Se procederá a preparar el eyaculado como si se fuera a utilizar una técnica de reproducción asistida, CAPACITACIÓN ESPERMÁTICA, a la muestra se le agrega un medio de cultivo y bajo unas condiciones fisicoquímicas especiales (temperatura, humedad, CO2, centrifugación, etc.) que permitan eliminar a todos los espermatozoides muertos, malformados y que no tengan buena motilidad, quedando aquellos, los buenos, que tengan capacidad fecundante. Si se consigue del total del eyaculado al menos 5 millones sabremos que se puede trabajar con cualquiera DE LAS TÉCNICAS DE REPRODUCCIÓN. Mediante la capacitación espermática se podrá comprobar la capacidad del semen para fecundar el óvulo y cuantificar, lo que se conoce como REM (Recuento de Espermatozoides Móviles).

A través del semen se pueden vehiculizar enfermedades de transmisión sexual (HIV, Sífilis) u otras enfermedades (Hepatitis B, Hepatitis C) por lo que se debe comprobar mediante una serie de análisis que el varón no tiene ninguna de estas enfermedades. En el objetivo segundo decíamos que queríamos una gestación libre de enfermedades y en tercero un bebé sano.

Estudio de fertilidad de la mujer:

Hacer una exploración ginecológica y descartar la presencia de enfermedades ginecológicas que imposibiliten la gestación, infecciones, quistes, miomas, tumores, etc.

Comprobar que la mujer es fértil mediante el estudio ecográfico y la valoración de la capacidad de los ovarios de generar óvulos, cuantificando el número de folículos antrales (óvulos) que hay en los ovarios (RESERVA OVÁRICA). Se comprueba también mediante ecografía vaginal que no haya imágenes sospechosas de enfermedades o que indiquen un inadecuado funcionamiento de las trompas. Estas participan de forma decisiva en la fertilidad al ser las encargadas de captar el óvulo cuando la mujer ovula y es donde se produce la fecundación del óvulo, para luego bajar el embrión hasta la cavidad uterina donde se implanta y se desarrolla.

Se comprueba que la cavidad uterina es óptima, en su forma y tamaño, que está capacitada para gestar y desarrollar un bebé.
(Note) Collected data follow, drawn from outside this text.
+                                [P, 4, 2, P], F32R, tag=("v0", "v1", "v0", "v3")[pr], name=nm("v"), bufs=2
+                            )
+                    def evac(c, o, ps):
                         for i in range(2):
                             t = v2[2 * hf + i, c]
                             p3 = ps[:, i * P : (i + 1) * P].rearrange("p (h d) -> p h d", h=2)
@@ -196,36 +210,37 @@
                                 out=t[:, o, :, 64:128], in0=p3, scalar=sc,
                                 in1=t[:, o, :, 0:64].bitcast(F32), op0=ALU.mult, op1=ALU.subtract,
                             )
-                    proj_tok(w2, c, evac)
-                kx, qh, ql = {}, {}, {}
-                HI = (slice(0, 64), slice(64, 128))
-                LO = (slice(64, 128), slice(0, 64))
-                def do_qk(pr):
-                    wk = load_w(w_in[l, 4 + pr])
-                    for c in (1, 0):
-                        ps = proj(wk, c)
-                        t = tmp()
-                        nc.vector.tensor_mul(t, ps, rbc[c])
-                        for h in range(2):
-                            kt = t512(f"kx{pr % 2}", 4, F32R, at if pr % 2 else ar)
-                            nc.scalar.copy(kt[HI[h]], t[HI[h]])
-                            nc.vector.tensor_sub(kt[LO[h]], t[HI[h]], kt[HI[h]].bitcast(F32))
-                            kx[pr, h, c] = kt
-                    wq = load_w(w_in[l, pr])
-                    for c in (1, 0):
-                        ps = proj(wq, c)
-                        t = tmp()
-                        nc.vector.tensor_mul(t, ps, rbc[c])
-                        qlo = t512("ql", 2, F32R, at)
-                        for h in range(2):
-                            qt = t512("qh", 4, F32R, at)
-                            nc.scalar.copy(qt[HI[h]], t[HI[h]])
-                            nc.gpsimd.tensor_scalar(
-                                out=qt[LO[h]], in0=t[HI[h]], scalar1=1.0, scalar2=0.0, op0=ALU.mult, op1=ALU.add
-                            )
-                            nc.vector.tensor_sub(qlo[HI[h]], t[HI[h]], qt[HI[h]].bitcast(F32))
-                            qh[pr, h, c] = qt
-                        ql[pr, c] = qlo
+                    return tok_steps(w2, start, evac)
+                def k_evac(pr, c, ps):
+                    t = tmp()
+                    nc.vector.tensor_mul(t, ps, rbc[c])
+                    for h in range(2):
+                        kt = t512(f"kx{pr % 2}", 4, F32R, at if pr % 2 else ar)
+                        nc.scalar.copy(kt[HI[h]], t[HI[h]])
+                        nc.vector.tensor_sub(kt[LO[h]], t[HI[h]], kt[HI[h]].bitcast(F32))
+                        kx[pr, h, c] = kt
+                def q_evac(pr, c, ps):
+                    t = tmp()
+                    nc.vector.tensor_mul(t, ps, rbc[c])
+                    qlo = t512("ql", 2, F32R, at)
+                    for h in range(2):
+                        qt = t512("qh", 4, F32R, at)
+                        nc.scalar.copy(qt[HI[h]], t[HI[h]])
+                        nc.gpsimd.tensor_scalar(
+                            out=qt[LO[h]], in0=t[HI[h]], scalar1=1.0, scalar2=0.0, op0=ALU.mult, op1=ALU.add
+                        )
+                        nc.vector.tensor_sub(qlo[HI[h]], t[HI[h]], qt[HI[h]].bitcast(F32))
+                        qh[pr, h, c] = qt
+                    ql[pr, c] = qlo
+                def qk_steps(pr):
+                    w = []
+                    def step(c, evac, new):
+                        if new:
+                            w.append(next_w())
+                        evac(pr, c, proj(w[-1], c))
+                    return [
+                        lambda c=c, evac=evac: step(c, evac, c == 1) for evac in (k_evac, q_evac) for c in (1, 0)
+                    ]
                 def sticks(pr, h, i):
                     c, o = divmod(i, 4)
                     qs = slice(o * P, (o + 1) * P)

El estudio Doppler de las arterias uterinas nos aporta información para conocer que no se desarrollará enfermedades asociadas a la gestación y que el crecimiento fetal será óptimo y que es el adecuado motor del parto.

Se debe realizar unos análisis de sangre básicos (azúcar, colesterol, hierro, etc.) mas unos de serología Hepatitis B y C; citomegalovirus, Sífilis, Rubeola, Toxoplasmosis, grupo sanguíneo RH y test de Coombs indirecto. Y la constatación de que no padece ninguna enfermedad que se pueda transmitir al bebé.

Concluido el estudio básico de fertilidad y basados en los resultados se aconseja a la pareja cual es el tratamiento o técnica más conveniente, en qué consiste y las probabilidades de conseguir la gestación.

Finalmente si la pareja realiza el tratamiento aconsejado y queda gestante, se hace un seguimiento gestacional y ecográfico durante las primeras 12 semanas para comprobar que el bebé se desarrolla adecuadamente, que no tiene malformaciones ni alteraciones cromosómicas, según las técnicas actuales de diagnóstico, y que nacerá un bebé sano, siendo derivado al médico que le controlará el embarazo (Obstetra).

Cuando el bebé nazca, y con fines estadísticos, precisamos conocer las semanas de gestación en el momento del parto, sexo, peso, talla del bebé, tipo de parto y el resultado del test de APGAR (prueba que se realiza a los recién nacidos).